Overall, just a really awful game to watch. One of the most disappointing Spur losses I've seen this season. Hopefully Pop gets our ass in gear because if we play that type of basketball come late April, we will be watching the Finals on our butts in June.
@CraigThomas Perhaps Parker missed a few passing lanes and allowed the ball to stick a second too long. But despite being a freak of nature and healing well ahead of projected timetables, he's still working back from a severely sprained ankle. He also found people early, and quite a few corner threes were available and missed. Still, he will have to do better in solving for this next time these two teams meet.
@blanchard48moh @CraigThomas I really hope this is the case. It wasn't just Tony's sluggishness that worried me, it was the fact that he refused to turn the corner on those super-aggressive traps the Heat would throw at him on the pick and roll. I know TP can fly right past Haslem or Bosh especially if they are trying to trap him at halfcourt. Instead, it was like Tony became afraid to deviate from the play and HAD to pass out of the trap even if it meant dribbling 15-ft away from the 3 point line.

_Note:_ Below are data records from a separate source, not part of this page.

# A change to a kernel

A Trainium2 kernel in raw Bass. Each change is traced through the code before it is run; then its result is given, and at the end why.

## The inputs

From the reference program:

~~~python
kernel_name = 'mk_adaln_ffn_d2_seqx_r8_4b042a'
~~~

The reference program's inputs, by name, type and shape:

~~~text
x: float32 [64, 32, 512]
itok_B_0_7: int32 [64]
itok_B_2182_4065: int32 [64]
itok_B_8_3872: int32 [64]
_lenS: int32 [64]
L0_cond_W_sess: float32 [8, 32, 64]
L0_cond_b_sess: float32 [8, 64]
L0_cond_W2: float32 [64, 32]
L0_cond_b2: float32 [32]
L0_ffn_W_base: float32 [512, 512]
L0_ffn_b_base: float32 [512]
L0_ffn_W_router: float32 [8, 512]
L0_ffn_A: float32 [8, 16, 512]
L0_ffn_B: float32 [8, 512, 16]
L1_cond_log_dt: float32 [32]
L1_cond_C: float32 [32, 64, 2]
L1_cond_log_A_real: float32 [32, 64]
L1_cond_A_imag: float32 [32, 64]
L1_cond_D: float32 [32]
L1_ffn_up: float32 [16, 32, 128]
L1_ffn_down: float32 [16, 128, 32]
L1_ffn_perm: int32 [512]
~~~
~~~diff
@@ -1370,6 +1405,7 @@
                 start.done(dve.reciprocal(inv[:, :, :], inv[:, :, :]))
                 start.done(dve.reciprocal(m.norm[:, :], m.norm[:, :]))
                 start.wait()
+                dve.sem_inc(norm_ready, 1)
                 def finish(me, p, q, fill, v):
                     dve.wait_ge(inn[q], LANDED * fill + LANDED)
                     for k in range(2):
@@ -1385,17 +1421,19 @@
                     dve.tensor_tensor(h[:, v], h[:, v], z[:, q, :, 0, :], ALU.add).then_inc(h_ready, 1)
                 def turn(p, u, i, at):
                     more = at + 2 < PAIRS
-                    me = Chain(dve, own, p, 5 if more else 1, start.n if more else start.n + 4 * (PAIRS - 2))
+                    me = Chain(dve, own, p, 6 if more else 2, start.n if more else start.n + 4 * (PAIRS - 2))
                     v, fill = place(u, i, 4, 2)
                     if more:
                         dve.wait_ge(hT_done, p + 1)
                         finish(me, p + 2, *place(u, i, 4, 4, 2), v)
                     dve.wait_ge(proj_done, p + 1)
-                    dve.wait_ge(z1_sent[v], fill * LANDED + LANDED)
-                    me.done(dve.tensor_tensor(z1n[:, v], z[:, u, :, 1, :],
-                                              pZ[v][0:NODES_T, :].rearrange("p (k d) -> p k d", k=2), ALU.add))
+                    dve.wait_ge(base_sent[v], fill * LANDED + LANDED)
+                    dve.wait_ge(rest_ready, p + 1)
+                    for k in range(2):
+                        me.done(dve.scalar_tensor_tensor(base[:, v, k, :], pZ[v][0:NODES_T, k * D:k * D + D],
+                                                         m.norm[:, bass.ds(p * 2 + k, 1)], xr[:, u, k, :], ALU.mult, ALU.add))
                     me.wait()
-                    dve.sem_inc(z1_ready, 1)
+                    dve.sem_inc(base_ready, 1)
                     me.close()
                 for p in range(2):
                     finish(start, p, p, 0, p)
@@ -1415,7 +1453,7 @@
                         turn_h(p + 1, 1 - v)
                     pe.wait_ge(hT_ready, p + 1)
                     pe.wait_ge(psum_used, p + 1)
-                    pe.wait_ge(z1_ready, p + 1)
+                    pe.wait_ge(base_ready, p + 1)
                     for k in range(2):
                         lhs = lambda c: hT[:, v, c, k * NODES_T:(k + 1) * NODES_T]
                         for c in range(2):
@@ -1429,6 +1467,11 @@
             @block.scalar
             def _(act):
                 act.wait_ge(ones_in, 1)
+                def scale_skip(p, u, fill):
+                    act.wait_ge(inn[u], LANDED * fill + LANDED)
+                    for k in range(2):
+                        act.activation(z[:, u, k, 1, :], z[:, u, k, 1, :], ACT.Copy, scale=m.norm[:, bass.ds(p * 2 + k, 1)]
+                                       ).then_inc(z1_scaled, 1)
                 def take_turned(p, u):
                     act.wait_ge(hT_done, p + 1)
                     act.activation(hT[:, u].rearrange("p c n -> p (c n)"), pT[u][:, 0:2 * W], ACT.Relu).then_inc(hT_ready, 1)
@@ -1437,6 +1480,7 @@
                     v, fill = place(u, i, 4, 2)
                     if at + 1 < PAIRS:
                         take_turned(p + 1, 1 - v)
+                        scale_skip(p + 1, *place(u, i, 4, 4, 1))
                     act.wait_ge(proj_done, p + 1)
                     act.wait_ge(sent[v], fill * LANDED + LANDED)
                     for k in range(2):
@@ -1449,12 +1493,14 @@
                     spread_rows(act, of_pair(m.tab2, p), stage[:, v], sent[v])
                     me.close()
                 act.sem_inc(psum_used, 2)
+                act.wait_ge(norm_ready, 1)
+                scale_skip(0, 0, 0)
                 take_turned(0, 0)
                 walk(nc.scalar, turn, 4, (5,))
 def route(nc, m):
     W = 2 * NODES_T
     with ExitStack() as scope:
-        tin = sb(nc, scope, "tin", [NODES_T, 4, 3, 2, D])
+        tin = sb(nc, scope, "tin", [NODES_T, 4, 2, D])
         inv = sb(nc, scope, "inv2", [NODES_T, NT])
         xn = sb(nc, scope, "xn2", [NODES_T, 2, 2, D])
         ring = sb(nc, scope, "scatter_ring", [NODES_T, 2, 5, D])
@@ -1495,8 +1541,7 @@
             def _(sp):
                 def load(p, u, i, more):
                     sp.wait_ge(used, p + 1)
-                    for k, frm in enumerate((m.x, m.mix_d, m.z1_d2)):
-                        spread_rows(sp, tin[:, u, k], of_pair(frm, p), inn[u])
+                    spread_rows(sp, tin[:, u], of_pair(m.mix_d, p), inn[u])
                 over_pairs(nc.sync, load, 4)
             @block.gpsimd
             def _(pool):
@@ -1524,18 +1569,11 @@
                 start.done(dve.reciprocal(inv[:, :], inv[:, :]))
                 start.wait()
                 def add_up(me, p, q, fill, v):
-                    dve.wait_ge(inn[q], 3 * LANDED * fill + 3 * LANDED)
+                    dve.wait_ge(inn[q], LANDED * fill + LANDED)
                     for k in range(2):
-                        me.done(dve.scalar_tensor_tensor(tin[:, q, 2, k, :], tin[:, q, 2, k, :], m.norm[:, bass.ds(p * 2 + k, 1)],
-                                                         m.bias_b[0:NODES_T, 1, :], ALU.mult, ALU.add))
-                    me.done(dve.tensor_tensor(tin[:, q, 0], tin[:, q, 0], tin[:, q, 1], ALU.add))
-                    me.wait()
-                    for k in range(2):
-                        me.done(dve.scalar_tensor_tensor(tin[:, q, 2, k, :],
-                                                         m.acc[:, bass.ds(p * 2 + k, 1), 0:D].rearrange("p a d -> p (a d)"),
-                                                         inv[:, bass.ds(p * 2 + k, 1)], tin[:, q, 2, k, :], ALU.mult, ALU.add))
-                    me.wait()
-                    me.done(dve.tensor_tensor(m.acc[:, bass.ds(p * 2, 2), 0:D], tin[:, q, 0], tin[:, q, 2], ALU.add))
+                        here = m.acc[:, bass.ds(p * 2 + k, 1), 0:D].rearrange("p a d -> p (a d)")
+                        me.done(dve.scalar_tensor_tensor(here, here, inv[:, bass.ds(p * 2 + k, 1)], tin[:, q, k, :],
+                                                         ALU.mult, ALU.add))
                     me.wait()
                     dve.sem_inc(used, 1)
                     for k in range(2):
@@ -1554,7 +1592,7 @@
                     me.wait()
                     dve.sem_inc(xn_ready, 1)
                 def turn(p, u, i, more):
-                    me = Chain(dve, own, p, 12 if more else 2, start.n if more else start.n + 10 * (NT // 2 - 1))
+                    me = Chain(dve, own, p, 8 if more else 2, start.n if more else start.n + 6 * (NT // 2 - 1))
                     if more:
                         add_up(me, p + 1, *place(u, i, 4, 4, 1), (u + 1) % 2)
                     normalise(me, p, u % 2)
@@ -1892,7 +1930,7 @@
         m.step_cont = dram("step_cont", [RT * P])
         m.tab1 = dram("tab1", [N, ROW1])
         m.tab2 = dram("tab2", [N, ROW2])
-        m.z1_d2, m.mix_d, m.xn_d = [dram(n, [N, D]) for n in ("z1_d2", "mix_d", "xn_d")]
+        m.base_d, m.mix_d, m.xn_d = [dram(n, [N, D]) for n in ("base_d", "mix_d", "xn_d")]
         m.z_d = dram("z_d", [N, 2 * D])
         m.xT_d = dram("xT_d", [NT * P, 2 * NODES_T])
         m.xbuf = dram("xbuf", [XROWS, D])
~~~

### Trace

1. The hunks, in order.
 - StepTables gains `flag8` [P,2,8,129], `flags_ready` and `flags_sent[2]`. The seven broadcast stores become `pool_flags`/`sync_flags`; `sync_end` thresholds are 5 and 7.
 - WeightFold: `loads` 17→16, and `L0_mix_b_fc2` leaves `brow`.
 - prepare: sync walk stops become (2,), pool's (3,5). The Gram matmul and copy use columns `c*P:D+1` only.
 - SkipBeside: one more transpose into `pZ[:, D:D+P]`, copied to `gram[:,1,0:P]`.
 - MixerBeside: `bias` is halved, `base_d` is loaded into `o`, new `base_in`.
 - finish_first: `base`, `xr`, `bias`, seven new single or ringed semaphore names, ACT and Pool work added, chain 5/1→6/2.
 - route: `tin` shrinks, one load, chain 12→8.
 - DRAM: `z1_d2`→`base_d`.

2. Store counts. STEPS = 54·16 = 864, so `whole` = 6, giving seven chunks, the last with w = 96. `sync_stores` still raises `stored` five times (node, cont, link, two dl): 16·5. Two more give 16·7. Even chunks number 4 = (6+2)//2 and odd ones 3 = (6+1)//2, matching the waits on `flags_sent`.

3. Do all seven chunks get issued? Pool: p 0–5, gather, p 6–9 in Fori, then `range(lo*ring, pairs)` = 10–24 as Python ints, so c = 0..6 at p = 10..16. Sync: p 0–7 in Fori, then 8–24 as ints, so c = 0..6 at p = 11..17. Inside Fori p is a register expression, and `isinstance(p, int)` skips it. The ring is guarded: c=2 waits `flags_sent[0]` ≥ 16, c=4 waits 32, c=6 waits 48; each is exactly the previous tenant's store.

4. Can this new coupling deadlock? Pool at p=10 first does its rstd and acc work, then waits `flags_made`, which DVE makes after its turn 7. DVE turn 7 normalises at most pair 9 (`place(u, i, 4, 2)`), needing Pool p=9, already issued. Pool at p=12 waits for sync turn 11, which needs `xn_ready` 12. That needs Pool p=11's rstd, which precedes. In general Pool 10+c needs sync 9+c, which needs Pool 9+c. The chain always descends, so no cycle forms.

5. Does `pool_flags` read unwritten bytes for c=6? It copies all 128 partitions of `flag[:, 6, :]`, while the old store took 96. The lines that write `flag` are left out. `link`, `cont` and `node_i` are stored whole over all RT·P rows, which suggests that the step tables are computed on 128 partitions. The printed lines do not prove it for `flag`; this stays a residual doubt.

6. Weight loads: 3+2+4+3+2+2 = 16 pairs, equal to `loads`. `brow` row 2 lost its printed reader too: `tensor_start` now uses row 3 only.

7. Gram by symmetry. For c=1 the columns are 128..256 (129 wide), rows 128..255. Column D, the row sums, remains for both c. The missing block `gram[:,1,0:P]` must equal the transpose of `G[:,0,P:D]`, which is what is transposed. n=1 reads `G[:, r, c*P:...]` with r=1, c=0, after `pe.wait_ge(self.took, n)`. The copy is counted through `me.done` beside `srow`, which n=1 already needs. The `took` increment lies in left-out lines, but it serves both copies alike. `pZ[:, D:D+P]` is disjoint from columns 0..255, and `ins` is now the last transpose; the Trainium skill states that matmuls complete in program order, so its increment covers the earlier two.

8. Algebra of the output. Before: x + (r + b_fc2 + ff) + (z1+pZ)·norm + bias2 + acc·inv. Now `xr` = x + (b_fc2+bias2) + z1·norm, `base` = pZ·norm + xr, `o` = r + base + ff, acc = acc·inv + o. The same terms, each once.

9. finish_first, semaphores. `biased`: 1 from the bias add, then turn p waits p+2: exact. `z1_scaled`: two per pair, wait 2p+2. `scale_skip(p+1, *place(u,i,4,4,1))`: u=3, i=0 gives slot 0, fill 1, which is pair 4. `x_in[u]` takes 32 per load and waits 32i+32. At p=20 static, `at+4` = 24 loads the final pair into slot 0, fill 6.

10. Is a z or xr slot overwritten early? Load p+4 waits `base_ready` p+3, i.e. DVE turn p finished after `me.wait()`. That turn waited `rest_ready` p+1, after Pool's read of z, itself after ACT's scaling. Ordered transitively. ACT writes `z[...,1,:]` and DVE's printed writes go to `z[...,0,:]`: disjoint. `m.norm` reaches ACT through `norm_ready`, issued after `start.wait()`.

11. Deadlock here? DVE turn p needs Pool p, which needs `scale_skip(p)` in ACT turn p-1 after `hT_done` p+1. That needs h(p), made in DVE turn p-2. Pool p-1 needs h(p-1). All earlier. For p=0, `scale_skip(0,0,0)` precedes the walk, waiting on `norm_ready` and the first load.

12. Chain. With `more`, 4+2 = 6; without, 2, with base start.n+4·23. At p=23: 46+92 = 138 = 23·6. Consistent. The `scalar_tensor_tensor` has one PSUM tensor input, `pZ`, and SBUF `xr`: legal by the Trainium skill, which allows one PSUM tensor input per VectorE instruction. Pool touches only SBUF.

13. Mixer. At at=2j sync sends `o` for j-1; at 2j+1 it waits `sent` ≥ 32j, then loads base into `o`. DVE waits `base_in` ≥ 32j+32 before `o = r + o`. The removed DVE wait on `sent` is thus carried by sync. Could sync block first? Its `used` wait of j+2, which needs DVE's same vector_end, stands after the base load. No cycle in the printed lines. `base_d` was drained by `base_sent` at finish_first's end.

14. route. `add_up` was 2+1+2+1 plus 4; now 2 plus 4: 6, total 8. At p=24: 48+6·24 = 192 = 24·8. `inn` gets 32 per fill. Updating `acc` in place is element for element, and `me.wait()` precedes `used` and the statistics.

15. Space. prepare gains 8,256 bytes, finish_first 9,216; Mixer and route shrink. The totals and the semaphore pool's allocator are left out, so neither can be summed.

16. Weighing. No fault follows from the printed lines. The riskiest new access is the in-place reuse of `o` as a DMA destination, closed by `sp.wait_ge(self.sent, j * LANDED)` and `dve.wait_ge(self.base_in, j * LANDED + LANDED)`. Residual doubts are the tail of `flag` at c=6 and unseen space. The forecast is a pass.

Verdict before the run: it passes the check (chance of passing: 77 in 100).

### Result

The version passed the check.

Also, I think Pop should have switched Tiago/Boris on to Bosh on defense when the Heat played with a traditional PF/C lineup. This would have allowed Duncan to roam the paint like he's been doing this entire year, protecting our basket. That could have helped our slow defense last night.
Finally, switching on all screens last night (even post to guard!), what's your opinion on why Pop did this Jesse?
@blanchard48moh I guess so. I get nightmares of our 2010 series against the Suns whenever we start switching on all screens. With the level of individual talent NBA guards have, it seems counterproductive to allow one on one isolation plays with posts covering guards.
@CraigThomas my opinion is the Heat lacked dribble penetration and finishers without James and Wade. They were also hitting a lot of long two-pointers (generally inefficient shots). Might've been a calculated risk trying to dare Heat shooters to make a play instead of coming off for a look at a jumper.